Grades are usually too general to be diagnostic or track student progress in a meaningful way. One of the most intelligent and organized teachers I know has students keep their graded essay rubrics in a binder so that she can refer back to their previous performance, separated out by each rubric category. It's not, "Are Johnny's grades improving," it's "Is Johnny's use of evidence improving?" Being able to track each individual student's progress over time in specific skill areas is a huge step forward.

EssayTagger.com is still in hush-hush mode so I can't talk about the details yet, but we will take this individual skill-tracking notion to the next level--and with less work and organization required of the teacher!

Which brings me to the second excerpt I'd like to share from Shantanu's article:
"The key is not the technology itself; the key is the new learning experience that technology enables."
Absolutely! As a tech guy I cringe every time someone touts a new classroom technology. They're usually terrible.

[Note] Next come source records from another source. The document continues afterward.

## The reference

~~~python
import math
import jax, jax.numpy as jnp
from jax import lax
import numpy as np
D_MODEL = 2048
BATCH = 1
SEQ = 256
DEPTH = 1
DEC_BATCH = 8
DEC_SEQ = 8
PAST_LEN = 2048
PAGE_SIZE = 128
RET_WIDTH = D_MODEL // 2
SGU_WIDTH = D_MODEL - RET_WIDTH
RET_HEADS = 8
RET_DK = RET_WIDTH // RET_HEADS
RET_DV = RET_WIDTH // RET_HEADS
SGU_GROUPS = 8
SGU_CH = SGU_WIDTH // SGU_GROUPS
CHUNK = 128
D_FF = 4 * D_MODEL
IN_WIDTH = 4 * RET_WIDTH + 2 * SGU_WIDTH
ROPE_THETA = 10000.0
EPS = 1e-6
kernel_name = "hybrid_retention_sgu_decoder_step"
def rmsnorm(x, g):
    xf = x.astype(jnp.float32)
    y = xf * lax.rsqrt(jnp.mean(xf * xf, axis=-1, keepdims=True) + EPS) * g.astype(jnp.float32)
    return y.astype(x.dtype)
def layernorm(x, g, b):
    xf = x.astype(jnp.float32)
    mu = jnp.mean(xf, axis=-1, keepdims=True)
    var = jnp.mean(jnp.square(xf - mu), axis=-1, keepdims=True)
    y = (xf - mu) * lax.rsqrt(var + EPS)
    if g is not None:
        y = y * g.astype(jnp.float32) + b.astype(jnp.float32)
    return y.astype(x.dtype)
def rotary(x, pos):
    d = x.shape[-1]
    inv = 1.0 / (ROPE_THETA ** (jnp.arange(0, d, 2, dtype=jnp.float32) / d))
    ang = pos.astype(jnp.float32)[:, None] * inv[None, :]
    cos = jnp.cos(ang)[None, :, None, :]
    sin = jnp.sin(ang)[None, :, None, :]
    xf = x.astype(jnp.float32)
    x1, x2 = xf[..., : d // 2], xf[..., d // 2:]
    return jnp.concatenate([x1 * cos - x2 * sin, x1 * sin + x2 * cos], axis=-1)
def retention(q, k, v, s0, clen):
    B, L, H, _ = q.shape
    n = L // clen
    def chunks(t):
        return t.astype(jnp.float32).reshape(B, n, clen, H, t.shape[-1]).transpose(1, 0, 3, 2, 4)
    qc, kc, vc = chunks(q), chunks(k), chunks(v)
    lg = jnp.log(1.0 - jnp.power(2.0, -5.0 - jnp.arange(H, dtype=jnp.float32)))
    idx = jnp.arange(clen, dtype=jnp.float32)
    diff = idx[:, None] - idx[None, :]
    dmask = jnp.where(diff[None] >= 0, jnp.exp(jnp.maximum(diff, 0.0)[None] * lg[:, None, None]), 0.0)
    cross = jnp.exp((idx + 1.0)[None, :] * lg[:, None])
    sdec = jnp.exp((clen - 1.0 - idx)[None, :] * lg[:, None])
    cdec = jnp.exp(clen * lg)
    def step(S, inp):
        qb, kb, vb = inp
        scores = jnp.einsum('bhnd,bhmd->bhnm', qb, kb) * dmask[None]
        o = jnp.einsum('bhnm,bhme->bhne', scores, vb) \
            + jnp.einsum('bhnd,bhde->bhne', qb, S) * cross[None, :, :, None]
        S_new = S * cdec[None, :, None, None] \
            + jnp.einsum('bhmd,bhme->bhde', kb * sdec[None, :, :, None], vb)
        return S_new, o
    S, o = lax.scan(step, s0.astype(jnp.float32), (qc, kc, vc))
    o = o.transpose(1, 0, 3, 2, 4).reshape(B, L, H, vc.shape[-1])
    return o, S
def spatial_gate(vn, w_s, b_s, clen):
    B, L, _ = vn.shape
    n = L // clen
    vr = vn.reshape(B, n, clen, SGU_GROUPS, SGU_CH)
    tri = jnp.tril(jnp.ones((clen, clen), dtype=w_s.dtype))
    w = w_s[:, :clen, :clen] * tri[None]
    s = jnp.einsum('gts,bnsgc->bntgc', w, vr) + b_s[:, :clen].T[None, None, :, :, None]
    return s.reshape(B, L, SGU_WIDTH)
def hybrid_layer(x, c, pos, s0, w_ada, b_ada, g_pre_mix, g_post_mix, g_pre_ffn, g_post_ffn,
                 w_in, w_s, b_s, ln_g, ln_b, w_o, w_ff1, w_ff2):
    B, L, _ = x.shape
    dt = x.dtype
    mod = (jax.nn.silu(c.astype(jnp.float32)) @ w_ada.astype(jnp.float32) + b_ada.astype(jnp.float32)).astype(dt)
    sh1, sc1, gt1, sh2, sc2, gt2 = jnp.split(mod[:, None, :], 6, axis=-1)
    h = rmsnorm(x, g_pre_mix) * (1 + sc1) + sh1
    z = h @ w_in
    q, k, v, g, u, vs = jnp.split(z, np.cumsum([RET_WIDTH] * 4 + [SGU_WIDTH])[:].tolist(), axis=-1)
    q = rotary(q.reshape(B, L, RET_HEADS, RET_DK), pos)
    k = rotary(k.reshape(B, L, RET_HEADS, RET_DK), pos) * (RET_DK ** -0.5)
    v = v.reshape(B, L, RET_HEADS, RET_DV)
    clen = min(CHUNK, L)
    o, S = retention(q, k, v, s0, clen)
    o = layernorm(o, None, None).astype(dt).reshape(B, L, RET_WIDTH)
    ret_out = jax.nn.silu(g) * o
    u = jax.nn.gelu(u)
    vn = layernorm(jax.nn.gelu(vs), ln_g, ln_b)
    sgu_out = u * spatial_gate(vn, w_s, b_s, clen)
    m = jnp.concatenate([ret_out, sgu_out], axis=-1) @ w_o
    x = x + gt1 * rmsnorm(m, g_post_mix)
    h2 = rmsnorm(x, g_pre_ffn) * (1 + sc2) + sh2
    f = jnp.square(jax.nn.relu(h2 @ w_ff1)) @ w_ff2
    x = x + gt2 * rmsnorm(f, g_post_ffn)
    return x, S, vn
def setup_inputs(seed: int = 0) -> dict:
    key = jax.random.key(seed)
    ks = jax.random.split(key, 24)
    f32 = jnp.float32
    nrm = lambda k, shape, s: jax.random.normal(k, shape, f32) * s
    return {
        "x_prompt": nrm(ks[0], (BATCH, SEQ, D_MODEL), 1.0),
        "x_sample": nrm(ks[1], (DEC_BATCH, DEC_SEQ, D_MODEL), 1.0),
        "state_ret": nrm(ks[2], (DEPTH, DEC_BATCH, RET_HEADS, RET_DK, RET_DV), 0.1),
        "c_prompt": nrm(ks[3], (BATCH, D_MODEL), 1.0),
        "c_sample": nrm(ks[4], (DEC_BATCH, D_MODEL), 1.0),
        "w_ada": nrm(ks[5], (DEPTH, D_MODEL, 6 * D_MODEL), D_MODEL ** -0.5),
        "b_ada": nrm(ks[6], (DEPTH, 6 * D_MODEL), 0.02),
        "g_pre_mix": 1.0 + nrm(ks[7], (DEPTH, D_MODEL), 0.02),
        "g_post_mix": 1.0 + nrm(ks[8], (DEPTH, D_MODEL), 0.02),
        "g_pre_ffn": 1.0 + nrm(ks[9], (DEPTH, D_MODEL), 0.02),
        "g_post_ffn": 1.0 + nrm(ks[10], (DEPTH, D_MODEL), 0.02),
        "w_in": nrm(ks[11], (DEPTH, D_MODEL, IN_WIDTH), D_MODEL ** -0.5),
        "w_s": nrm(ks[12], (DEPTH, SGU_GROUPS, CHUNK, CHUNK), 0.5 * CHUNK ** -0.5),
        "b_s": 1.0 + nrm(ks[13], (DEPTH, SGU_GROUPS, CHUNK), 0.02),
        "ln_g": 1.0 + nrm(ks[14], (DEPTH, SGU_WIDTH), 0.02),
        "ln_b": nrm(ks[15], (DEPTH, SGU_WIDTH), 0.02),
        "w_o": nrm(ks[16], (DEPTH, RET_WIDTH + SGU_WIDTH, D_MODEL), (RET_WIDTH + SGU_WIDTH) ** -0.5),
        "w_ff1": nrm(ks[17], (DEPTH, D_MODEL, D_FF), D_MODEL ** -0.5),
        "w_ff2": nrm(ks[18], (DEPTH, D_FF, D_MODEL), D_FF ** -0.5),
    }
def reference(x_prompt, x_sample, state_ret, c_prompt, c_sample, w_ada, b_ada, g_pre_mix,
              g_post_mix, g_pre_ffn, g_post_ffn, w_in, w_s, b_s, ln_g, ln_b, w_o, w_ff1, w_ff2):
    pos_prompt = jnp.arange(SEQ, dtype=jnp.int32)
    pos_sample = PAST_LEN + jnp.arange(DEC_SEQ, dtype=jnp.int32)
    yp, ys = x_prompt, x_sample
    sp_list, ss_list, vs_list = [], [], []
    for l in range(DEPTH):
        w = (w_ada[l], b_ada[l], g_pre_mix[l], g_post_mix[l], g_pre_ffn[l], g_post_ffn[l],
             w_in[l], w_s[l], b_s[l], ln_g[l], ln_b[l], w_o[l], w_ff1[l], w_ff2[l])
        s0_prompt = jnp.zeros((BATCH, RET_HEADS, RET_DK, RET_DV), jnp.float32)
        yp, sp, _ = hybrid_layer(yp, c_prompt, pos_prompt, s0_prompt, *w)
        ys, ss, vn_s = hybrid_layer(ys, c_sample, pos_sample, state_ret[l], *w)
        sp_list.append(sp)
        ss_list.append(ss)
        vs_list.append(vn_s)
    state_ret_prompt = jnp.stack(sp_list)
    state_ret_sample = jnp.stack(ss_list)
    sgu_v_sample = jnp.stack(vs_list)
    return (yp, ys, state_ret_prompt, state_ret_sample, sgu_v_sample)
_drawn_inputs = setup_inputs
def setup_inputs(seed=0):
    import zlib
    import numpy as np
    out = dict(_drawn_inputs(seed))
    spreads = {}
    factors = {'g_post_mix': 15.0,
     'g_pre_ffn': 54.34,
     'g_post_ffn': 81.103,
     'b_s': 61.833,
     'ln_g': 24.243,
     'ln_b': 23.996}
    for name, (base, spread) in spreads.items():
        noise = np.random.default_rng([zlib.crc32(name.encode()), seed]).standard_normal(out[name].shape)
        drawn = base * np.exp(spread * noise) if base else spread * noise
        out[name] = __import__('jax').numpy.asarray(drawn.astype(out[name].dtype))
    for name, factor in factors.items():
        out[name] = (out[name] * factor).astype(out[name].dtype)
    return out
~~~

Or the tech is used in trivial ways (e.g. "I can draw on the overhead transparency projector" vs "I can draw on a piece of paper under the ELMO"--uh, same difference).

Technology is pointless unless it opens up new possibilities that were not previously possible or practical. Does it provide for those "new learning experiences" that Shantanu mentions? Technology can also provide utility by making a process more efficient or easier. But if a new technology accomplishes neither of these, it is just a sexy new toy.

My approach to technology is not about bells and whistles and being all fancy and high-tech and impressive (though I think this company is alraedy all of the above!), we're about leveraging technology in meaningful ways that have a direct positive impact on the classroom, on student learning, and on the quality of teachers' lives.

Bam. Stick around and see if we live up to that promise.